▶ _Work to be completed_: Find the line holding "- weights: 2 column DMAs become 4." in the entries below. Give it again exactly, along with every line after it up to and including the line holding "- first_weights counts".
-------
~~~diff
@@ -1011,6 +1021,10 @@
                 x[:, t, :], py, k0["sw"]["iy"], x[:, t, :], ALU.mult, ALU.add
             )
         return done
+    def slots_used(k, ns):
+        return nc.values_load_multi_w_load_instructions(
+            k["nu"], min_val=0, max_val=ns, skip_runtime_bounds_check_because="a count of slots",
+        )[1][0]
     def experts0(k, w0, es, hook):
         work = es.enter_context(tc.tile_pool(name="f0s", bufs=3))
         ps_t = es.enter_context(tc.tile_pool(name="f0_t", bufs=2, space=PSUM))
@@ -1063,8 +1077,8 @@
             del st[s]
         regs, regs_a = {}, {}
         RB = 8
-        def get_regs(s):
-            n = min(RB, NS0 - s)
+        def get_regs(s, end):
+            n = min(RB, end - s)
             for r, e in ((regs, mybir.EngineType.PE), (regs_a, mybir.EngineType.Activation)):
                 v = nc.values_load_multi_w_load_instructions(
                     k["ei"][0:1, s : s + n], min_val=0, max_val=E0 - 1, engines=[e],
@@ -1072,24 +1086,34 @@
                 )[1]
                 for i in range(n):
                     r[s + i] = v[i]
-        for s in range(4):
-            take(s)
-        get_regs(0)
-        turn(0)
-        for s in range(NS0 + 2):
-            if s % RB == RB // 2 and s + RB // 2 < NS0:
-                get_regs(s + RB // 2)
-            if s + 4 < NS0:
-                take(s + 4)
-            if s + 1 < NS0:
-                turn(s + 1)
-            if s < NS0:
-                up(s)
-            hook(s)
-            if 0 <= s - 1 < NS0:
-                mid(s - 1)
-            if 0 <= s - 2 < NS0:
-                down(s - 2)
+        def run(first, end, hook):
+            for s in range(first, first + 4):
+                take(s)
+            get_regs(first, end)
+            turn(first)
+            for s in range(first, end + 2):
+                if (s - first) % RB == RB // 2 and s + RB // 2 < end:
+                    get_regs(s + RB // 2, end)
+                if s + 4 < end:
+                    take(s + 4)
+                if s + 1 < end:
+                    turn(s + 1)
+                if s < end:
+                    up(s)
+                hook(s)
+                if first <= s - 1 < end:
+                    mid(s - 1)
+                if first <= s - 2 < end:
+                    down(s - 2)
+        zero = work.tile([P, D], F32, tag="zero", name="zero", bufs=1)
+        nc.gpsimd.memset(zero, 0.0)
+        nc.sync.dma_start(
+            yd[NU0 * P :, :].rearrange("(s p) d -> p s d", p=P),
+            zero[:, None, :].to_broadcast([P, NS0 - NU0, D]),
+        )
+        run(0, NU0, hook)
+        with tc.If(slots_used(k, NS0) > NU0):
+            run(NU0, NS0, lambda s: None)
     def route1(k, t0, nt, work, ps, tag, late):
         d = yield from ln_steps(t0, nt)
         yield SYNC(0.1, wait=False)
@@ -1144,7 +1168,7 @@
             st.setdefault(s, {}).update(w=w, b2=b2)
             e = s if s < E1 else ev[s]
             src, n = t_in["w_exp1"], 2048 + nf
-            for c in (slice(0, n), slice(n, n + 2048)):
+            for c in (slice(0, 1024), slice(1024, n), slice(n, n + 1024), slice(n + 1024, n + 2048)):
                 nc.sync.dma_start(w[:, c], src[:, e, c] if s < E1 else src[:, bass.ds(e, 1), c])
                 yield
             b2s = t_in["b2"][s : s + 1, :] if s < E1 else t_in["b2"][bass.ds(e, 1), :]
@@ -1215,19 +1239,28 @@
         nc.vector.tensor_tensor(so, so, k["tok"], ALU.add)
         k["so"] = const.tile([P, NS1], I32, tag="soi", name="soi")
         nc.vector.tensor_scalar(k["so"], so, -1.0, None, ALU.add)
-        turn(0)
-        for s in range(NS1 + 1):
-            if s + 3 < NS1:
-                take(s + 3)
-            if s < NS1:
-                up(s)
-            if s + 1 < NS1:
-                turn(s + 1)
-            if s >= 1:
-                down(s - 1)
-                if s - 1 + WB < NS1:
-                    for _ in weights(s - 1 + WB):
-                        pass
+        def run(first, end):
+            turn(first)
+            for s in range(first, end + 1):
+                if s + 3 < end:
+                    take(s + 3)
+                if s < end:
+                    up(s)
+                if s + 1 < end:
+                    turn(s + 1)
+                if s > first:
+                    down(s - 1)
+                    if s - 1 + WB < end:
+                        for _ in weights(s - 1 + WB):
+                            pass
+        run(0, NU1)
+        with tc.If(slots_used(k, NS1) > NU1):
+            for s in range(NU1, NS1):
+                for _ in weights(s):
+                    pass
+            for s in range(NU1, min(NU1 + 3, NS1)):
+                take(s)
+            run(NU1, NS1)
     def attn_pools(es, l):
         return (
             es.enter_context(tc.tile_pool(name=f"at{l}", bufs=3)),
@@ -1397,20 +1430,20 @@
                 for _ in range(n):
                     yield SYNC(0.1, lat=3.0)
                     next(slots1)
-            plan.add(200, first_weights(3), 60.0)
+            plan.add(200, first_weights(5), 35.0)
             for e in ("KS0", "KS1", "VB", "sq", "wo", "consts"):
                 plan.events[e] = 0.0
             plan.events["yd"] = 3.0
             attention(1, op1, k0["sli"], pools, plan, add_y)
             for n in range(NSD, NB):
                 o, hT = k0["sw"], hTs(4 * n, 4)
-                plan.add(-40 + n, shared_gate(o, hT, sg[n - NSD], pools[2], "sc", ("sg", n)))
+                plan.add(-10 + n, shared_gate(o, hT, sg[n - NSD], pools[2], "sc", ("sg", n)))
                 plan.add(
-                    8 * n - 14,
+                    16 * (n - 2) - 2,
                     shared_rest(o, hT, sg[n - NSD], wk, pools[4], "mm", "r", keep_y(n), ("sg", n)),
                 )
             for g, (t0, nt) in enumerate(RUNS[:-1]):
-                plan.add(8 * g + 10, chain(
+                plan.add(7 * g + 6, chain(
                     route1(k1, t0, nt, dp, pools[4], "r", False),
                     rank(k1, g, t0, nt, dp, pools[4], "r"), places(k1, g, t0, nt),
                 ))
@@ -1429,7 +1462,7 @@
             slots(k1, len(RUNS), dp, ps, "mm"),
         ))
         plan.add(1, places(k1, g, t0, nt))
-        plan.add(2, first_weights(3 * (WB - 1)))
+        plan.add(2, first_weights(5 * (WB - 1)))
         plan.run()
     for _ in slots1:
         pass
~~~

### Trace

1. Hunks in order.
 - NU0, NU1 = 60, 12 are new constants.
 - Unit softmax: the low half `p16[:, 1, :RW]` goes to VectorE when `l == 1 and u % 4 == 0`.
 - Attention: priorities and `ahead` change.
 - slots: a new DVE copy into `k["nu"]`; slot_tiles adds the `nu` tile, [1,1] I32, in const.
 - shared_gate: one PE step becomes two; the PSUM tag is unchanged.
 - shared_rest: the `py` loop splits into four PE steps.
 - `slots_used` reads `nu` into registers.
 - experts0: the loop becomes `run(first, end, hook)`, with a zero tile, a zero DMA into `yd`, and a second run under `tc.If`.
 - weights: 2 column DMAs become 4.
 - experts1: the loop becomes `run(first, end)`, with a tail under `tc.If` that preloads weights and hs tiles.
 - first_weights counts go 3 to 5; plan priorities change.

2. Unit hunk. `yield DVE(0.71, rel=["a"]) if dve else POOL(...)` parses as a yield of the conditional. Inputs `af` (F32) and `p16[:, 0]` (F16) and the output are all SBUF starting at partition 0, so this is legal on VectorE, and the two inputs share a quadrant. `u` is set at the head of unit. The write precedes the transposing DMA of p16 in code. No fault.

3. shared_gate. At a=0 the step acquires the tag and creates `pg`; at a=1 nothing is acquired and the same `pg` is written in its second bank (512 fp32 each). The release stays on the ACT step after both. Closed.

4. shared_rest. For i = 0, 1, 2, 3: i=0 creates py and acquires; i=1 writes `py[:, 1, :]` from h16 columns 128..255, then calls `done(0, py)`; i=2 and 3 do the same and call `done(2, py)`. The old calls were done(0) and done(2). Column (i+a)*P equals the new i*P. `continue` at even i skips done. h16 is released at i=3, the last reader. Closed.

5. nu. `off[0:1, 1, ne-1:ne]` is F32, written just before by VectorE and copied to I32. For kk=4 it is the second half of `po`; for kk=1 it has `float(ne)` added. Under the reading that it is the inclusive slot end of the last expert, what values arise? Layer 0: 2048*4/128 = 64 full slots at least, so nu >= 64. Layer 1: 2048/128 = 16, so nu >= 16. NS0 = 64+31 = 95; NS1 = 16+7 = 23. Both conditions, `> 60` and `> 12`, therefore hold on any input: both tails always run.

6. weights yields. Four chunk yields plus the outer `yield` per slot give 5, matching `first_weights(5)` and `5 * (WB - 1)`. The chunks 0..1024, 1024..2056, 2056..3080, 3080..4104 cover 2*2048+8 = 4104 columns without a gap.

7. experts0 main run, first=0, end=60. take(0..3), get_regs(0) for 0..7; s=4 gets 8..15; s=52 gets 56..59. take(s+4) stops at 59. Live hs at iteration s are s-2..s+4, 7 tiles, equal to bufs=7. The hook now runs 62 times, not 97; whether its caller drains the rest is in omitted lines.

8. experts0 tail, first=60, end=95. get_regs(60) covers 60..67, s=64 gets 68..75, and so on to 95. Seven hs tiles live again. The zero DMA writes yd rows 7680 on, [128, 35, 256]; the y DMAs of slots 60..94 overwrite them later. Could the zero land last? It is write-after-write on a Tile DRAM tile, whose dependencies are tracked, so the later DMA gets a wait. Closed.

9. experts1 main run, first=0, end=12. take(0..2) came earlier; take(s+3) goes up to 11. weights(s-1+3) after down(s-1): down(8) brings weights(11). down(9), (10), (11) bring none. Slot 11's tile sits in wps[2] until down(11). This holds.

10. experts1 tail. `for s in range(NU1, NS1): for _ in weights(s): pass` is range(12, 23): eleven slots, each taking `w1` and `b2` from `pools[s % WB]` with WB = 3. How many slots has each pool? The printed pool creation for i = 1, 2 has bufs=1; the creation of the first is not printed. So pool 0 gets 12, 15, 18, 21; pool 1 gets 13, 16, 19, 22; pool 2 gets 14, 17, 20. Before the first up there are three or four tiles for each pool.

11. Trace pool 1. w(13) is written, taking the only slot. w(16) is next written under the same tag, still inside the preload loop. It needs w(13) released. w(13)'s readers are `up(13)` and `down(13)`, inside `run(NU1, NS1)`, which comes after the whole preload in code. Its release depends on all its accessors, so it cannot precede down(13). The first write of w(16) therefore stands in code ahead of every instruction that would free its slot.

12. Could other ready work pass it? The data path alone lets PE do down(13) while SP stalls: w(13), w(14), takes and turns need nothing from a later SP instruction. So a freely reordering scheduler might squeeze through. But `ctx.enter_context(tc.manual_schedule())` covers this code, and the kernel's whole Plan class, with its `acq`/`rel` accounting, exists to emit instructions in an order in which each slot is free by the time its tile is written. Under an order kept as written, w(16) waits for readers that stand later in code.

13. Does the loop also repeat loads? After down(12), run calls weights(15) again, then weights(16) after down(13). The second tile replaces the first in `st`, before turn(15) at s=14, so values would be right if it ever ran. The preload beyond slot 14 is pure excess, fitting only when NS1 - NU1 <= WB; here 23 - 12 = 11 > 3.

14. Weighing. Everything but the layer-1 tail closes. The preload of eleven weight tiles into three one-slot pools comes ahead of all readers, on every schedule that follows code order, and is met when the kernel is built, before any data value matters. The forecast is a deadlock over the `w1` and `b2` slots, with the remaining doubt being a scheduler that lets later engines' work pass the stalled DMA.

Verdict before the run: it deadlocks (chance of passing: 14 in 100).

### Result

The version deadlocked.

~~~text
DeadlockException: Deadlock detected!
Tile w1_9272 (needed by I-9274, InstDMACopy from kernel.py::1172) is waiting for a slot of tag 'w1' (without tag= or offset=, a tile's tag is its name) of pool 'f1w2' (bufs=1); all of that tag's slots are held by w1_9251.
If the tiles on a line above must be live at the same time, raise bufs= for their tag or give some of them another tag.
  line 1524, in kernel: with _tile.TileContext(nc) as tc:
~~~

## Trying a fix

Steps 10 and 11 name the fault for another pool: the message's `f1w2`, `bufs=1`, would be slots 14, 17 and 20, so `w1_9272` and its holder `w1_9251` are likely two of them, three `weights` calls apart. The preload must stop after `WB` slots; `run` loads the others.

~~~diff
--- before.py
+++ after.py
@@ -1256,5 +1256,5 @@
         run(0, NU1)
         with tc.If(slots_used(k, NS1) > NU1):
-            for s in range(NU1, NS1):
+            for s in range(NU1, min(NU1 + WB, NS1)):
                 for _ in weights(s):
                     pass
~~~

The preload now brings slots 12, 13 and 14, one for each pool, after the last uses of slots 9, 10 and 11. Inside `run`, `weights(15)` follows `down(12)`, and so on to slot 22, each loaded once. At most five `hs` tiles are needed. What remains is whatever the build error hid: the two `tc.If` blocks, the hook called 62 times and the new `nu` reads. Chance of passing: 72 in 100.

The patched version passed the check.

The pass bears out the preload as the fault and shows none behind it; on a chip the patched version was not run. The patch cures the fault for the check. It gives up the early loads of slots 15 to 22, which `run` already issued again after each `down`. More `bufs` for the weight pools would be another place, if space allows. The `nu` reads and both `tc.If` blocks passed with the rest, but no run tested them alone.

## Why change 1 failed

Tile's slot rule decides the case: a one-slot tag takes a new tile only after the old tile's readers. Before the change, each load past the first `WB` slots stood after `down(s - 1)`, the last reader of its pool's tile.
-------
▶ _Answer box_:
 - weights: 2 column DMAs become 4.
 - experts1: the loop becomes `run(first, end)`, with a tail under `tc.If` that preloads weights and hs tiles.
 - first_weights counts go 3 to 5; plan priorities change.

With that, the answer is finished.